Simultaneous dehydrogenation of cyclohexanol to cyclohexanone and hydrogenation of α,β-unsaturated carbonyl compounds to corresponding α,β-unsaturated alcohols was carried out in a single pot reaction without addition of any external hydrogen donor. Cu nanoclusters supported on nanocrystalline MgO were found to be the active catalyst for the chemoselective transfer hydrogenation of unsaturated carbonyl compounds to produce the corresponding alcohols with very high yields. Transfer hydrogenation of cyclohexanol and cinnamaldehyde produced cyclohexanone and cinnamyl alcohol with 100% selectivity. This Cu/MgO catalyst can be easily recovered and recycled up to more than five times without any significant loss of activity, which confirmed the true heterogeneous nature of this catalyst. Several α,β-unsaturated compounds were also tested for this reaction and it was found that for all the cases the yield is >95%. The ease of handling without requiring high pressure H2 or a hazardous hydrogen source makes this transfer hydrogenation more practical and useful.

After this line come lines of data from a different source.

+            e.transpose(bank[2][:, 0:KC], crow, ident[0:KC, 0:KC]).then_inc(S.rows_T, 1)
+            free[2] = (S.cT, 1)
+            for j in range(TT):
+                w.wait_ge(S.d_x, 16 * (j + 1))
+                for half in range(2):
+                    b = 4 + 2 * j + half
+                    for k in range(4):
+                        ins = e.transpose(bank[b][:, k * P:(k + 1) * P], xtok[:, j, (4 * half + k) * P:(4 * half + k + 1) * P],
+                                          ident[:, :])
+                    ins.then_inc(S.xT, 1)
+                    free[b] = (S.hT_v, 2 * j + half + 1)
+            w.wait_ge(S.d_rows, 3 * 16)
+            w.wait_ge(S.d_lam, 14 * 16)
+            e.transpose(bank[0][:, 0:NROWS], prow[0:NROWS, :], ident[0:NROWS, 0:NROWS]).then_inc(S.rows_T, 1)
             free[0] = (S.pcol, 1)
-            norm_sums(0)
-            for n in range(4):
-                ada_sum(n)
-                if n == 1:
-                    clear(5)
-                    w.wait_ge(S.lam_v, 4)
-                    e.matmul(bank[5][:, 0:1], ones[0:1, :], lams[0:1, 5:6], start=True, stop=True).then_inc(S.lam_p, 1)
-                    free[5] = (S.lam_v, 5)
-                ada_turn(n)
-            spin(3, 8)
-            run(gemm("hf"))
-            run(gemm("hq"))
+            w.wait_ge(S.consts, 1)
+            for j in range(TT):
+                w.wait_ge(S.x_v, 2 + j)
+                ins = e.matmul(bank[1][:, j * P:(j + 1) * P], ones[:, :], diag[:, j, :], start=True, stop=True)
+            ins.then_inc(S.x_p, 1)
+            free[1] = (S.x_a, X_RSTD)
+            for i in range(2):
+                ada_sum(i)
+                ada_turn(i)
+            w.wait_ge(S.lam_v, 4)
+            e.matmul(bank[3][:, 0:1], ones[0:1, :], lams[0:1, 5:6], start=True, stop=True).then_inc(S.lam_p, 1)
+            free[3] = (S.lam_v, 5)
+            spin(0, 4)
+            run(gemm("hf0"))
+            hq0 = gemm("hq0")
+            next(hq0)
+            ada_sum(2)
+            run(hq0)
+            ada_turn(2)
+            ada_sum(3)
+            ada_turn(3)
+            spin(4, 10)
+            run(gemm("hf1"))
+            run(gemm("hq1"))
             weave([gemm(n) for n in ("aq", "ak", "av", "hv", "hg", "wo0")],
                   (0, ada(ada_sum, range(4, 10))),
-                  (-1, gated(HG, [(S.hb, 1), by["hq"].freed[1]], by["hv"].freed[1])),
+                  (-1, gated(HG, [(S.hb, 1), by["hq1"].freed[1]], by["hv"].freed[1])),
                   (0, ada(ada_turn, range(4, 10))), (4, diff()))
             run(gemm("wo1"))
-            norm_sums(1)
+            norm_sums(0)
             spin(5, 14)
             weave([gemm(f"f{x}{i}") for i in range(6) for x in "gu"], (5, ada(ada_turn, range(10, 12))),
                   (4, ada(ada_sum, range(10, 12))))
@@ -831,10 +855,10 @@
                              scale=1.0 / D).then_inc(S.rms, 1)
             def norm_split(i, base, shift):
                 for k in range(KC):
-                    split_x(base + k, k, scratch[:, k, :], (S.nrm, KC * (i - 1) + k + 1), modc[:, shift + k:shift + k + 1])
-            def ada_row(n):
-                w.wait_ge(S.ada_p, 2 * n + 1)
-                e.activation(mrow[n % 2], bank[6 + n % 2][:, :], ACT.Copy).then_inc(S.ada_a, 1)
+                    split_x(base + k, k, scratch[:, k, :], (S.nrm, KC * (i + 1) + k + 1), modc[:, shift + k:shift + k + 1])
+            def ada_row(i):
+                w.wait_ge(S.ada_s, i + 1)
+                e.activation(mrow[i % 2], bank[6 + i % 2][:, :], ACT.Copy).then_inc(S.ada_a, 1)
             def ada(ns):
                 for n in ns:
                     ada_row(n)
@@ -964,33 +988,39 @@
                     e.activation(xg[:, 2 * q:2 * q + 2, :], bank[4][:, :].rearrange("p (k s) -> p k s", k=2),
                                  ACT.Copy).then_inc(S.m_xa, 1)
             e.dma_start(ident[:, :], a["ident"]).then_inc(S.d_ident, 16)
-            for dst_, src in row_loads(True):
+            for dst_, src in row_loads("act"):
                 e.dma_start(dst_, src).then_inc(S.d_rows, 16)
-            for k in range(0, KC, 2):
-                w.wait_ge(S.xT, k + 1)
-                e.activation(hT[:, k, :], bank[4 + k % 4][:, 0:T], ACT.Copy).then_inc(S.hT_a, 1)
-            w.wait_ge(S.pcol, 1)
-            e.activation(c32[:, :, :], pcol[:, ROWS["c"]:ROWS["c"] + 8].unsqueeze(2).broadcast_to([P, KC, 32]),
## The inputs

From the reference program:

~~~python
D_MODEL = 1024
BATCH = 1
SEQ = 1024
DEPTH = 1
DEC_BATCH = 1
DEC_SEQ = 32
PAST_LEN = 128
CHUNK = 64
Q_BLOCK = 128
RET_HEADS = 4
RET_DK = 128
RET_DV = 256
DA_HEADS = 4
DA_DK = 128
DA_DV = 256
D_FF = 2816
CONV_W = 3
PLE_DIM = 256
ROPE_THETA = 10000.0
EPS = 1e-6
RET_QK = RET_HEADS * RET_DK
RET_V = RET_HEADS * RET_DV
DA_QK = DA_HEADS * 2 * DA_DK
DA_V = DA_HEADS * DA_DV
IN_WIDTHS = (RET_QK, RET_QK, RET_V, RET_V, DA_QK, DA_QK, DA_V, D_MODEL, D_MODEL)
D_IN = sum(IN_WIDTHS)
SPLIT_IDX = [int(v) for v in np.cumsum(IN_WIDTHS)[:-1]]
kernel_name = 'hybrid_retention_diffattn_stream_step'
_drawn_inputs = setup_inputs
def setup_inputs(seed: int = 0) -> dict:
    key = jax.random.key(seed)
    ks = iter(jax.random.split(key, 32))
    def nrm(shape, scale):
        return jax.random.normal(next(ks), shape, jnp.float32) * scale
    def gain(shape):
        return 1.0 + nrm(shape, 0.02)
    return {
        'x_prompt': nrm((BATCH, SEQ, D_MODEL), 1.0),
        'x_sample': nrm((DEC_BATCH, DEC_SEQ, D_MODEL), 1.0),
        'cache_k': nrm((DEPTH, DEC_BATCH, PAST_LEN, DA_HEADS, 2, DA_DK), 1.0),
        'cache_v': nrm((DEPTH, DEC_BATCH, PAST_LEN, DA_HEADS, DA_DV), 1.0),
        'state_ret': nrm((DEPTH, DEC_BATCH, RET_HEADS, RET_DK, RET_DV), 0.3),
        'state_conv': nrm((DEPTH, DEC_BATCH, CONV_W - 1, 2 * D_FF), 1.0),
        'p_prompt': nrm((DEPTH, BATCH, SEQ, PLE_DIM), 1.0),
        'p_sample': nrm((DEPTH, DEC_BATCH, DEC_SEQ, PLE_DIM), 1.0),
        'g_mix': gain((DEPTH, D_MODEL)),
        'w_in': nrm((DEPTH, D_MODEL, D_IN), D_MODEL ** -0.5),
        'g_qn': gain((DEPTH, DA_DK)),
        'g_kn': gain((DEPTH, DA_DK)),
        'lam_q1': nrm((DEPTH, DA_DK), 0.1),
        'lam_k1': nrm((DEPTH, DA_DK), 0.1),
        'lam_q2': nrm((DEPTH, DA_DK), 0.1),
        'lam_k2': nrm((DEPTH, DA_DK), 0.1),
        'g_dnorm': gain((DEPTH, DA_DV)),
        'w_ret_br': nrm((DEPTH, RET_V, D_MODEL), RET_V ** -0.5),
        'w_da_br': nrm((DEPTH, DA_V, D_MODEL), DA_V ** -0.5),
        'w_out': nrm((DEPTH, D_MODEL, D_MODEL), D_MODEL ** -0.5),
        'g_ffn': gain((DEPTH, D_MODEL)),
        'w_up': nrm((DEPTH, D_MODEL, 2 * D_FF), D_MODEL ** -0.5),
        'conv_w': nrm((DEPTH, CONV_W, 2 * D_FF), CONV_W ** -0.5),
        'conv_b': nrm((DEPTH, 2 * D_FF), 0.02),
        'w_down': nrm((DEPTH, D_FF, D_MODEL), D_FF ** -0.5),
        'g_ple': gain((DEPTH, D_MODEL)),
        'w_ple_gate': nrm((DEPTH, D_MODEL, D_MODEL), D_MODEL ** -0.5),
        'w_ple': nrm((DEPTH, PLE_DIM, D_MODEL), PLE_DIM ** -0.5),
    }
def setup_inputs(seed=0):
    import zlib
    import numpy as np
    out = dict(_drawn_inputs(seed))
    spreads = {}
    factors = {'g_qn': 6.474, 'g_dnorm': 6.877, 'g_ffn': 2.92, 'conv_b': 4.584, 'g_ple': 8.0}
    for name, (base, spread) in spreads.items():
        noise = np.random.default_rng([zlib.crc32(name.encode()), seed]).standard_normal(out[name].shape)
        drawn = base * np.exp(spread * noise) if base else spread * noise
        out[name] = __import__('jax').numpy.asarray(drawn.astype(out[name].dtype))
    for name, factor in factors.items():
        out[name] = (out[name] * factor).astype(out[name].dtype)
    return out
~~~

Hydrogenation of 5-hydroxymethylfurfural to 2,5 dimethylfuran over nickel supported tungsten oxide nanostructured catalyst

2,5 Dimethylfuran (DMF) can be considered as a promising new generation alternative fuel, which has the potential to solve the fossil fuel shortage and also the ongoing global warming issues. Although there are several reports in the literature on the production of DMF from 5-hydroxymethylfurfural, in most of the cases, the operating pressure is very high and expensive metals, such as Pd, Pt, and Rh, have been used in the presence of organic solvents. Herein, we report the preparation of nickel oxide nanoparticles supported on nanostructured tungsten oxide and the use of this catalyst as a heterogeneous catalyst for the selective hydrogenation of the biomass-derived platform molecule 5-hydroxymethylfurfural (HMF) to 2,5-dimethylfuran (DMF), a liquid fuel, at 10 bar H2 pressure and 180 °C temperature in an aqueous medium. The catalyst was characterized using XRD, TEM, SEM, XPS, Raman and FTIR spectroscopies, TGA, and ICP-AES techniques. The catalyst showed >99% conversion of HMF with 95% selectivity of DMF without the use of any additives under optimized reaction conditions. The effect of reaction parameters, such as temperature, pressure of H2, and the loadings of Ni, was investigated and has been discussed in detail. The reusability of the catalyst was tested by conducting repeat experiments with the spent catalyst, where it was found that the catalyst displayed no changes in its activity and selectivity even after 5 successive runs. Based on the experimental results, a possible reaction pathway has been proposed.